The short answer is that I’m on tour with a rock ’n’ roll band. Scratch that—two rock ’n’ roll bands. I’m on the bus with Chicago psych-rockers Town Criers, while their tour-mates Rookie travel by van. Over the course of four days, we’ll be making stops in Penn State, Philadelphia and New York on a sort of co-headlining “mini-tour.” Our last stop is at Manhattan’s famous Mercury Lounge, after which we’ll be going our separate ways—the band on the bus, me on a flight back to Chicago.

I’m traveling with these bands in order to write about what it’s like to tour with a rock band in 2018. Over the course of four days, I’ll find that touring is—like most things for people our age—a mad scramble for scraps. It’s long hours and tireless work for a mostly uncaring audience and pay that usually amounts to “exposure” and “experience.” It’s part of our generation’s continued commodification of passion, a process that makes the thing you love just another thing you do. It’s draining in a way that makes you perversely proud to be exhausted, and it’s rewarding in its repetition, if not necessarily the outcome of it all. It is, in brief flashes, the greatest thing in the world.
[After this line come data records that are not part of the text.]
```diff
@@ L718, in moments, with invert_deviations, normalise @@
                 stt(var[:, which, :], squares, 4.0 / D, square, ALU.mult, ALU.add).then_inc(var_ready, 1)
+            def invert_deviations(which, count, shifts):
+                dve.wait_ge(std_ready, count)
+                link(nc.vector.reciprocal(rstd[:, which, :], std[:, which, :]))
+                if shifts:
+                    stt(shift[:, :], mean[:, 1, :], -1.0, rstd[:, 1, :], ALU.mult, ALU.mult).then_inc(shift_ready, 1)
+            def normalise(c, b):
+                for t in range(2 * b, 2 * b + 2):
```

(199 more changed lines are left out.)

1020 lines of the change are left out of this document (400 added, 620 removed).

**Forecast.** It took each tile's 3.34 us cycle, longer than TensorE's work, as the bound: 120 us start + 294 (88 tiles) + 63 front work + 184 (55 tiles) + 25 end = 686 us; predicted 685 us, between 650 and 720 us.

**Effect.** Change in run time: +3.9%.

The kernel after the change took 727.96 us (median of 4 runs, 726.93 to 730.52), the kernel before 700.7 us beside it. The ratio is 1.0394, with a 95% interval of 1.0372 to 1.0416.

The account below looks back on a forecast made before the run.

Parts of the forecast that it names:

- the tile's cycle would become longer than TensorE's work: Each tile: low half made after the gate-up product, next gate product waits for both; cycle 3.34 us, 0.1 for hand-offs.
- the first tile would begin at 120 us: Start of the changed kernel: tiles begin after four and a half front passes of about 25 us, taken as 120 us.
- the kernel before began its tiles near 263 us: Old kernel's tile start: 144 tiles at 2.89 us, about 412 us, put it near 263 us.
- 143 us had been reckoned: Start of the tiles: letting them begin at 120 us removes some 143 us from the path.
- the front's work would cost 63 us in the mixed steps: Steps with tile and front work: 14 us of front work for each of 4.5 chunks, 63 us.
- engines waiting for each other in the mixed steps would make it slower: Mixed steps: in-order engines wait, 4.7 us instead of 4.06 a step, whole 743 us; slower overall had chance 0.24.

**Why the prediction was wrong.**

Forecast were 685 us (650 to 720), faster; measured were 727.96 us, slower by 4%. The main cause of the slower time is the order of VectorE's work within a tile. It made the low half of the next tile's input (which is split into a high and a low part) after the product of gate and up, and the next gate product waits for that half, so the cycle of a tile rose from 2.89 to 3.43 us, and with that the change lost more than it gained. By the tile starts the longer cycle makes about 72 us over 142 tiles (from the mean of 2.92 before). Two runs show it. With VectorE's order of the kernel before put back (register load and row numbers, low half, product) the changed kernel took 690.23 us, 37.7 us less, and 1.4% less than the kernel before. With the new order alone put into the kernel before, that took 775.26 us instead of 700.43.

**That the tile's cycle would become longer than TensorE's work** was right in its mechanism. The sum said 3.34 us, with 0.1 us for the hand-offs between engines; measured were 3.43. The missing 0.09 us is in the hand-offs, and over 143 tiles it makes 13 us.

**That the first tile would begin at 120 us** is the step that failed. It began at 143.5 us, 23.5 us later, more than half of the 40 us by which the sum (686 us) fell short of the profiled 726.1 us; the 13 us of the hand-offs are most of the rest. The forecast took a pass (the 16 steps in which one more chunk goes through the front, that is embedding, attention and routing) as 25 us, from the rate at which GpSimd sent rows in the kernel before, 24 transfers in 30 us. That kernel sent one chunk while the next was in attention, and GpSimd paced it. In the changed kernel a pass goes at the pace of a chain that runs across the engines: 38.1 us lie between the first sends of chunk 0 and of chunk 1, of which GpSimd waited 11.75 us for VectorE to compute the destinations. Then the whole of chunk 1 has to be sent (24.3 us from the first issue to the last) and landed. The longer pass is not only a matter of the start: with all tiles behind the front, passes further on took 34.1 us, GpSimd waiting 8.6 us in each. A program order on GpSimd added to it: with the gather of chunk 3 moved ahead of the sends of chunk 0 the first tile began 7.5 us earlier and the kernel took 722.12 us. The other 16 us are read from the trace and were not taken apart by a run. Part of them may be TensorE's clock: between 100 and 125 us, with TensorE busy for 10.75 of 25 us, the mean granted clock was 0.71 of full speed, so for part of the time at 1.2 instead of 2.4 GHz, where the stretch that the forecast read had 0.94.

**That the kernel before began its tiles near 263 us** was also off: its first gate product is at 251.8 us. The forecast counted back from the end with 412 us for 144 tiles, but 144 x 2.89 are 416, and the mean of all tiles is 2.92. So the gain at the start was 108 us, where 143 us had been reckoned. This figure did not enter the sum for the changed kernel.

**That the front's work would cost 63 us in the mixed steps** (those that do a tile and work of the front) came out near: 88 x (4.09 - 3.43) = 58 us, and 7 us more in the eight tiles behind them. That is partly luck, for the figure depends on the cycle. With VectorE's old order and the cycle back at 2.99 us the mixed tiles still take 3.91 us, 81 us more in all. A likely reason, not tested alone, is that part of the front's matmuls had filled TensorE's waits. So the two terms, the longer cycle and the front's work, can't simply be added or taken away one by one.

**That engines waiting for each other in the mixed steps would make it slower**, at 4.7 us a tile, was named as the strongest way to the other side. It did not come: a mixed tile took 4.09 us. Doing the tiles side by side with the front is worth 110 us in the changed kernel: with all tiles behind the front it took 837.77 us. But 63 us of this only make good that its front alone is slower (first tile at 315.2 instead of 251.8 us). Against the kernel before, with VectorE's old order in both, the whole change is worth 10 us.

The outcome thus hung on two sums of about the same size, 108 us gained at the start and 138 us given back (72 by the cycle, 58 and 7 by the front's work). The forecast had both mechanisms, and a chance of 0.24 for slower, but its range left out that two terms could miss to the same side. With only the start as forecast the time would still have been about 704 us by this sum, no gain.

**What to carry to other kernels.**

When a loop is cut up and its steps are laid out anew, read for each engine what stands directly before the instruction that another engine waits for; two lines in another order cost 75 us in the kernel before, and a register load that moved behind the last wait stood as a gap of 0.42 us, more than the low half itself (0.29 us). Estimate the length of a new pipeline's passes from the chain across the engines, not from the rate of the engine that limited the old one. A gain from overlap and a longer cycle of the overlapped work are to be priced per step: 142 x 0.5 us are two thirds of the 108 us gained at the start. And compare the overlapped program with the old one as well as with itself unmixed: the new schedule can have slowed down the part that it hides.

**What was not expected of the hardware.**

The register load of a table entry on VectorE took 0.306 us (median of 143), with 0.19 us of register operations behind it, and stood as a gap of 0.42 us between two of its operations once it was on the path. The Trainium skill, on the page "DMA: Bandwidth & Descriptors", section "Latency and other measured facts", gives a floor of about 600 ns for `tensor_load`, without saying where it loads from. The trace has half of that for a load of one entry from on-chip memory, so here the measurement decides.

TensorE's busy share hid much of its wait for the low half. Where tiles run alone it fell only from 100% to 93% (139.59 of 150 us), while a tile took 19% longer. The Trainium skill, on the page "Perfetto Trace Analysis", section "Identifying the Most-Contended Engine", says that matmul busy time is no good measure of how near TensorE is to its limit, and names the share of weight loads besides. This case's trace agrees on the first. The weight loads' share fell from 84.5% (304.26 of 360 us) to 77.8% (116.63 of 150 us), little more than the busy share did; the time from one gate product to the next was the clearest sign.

The myth of the rock ’n’ roll tour is up there with cowboys and the palms of Old Hollywood in terms of its broad-ranging appeal. It signifies some sort of escape—this thing that’s worth throwing yourself into entirely. The subsequent realization that getting in a van and just going, man is not all it’s cracked up to be is almost as much of a cliché itself. And while the classic tale of is one of excess and disillusionment, the reality is that life on the road is often just as banal as life anywhere else. For bands like Town Criers and Rookie, the problems aren’t the overdosing groupies or destroyed hotel rooms of rock ’n’ roll folklore. The problems are a bit smaller, a bit closer to reality—do we have enough money for gas? Do we have a place to sleep? Is this all worth it?

These are the questions that come up on our first full day of touring. After the pit-stop in Cincinnati, we pile back onboard and tear out toward Doggie’s Pub in State College, Penn.. Guitarist Scott Truesdale mans the wheel, as he does for most of the drive out. Scattered throughout the busted-up little bus is the rest of our entourage. Drummer Kevin Allen lounges in the back with the gear while bassist Jimmy Russell sprawls on the bench/bed arrangement, leaving singer/guitarist Andre Baptista to sit with me and the band’s ad-hoc tour photographer Maggie McInerey at the designated card-table/peanut-butter-and-jelly station.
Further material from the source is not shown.